臨床研究スマホが変える 大学、生活習慣病など分析
個人の参加手軽に 膨大データ収集
日本経済新聞電子版
病気の予防や原因の解明などのため、大学病院などで行われる臨床研究。幅広く患者らの参加を募るため、スマートフォン(スマホ)のアプリ活用が広がっている。病院などに足を運ぶ必要があったこれまでと違い、「いつ、どこからでも」参加できるのが特徴だ。健康にまつわる膨大な情報を解析することで、脳梗塞の早期発見や糖尿病の改善・予防などに生かせると期待される。
料理撮って送信
「パシャッ」。神奈川県厚木市の会社員、芳賀恒之(52)さんはレストランでiPhone(アイフォーン)を取り出し、目の前に並んだ料理を撮影した。6月から食事のたびに写真を撮るのが日課だ。アプリ「グルコノート」で料理全体の画像から1品ずつ指定し、検索機能で該当するメニューを選ぶとカロリーが自動的に表示される。
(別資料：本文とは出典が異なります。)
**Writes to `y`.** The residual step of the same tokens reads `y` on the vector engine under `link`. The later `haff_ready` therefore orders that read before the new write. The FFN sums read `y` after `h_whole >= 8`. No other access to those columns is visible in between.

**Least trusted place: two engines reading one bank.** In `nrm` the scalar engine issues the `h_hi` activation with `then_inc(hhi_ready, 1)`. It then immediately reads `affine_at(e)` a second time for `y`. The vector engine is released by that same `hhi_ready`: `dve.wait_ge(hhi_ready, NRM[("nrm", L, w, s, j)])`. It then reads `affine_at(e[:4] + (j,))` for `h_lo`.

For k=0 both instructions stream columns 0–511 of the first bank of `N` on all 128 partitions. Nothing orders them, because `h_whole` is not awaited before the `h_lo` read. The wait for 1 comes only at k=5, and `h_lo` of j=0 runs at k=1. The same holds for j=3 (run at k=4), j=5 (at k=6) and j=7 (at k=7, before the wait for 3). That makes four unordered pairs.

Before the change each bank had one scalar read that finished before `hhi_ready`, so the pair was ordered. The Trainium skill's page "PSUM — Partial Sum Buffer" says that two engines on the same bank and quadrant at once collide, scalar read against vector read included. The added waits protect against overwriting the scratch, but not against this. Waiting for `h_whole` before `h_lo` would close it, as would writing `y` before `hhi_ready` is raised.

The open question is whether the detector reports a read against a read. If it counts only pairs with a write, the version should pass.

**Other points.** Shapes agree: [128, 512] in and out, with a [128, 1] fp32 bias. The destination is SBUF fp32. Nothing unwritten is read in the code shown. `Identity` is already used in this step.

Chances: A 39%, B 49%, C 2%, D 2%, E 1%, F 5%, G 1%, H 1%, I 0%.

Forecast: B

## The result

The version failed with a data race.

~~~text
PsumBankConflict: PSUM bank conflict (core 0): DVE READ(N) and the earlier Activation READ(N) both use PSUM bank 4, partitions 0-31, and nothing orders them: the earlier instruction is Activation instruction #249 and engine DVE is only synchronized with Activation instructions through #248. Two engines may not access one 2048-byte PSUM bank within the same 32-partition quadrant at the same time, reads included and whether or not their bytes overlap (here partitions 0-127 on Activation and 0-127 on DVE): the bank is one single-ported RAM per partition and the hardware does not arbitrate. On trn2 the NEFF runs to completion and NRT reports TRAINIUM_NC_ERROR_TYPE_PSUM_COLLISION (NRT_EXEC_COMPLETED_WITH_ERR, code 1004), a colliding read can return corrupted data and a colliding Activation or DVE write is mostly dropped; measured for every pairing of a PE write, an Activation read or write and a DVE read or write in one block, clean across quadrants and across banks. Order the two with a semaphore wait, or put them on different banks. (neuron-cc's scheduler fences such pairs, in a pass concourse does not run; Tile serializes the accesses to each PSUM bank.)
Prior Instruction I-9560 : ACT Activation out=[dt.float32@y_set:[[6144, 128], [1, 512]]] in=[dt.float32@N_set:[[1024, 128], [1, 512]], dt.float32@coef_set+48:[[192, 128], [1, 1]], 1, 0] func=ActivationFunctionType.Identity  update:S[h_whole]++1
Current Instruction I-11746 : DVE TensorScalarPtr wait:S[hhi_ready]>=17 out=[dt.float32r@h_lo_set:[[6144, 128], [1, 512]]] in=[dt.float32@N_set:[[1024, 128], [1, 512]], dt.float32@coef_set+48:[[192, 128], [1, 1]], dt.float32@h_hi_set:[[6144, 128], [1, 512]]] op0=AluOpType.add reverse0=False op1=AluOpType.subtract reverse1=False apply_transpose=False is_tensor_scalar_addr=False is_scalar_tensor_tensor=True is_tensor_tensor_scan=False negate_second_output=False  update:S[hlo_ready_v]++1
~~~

芳賀さんが参加しているのは、東京大学が糖尿病とその予備群を対象に3月に始めた臨床研究。アイフォーンでアプリを無料でダウンロードし、同意書にサインすれば参加できる。毎日、体重や血圧、血糖値(任意)を測定して入力。歩数や食事の記録と一緒に送る仕組みだ。
治療ではなく研究が目的のため、診断はしない。だが記録した内容は評価され、例えば食事では「食物繊維が目標値に達していない」などとコメントが表示される。自己管理に役立てることができる。
2007年に糖尿病と診断された芳賀さんは体重と歩数、睡眠時間は記録したことはあったが、「料理まで記録するのは初めて」。日々の食事内容を見ながら「『今日は少し量を減らそう』などとフィードバックできるのが利点」と話す。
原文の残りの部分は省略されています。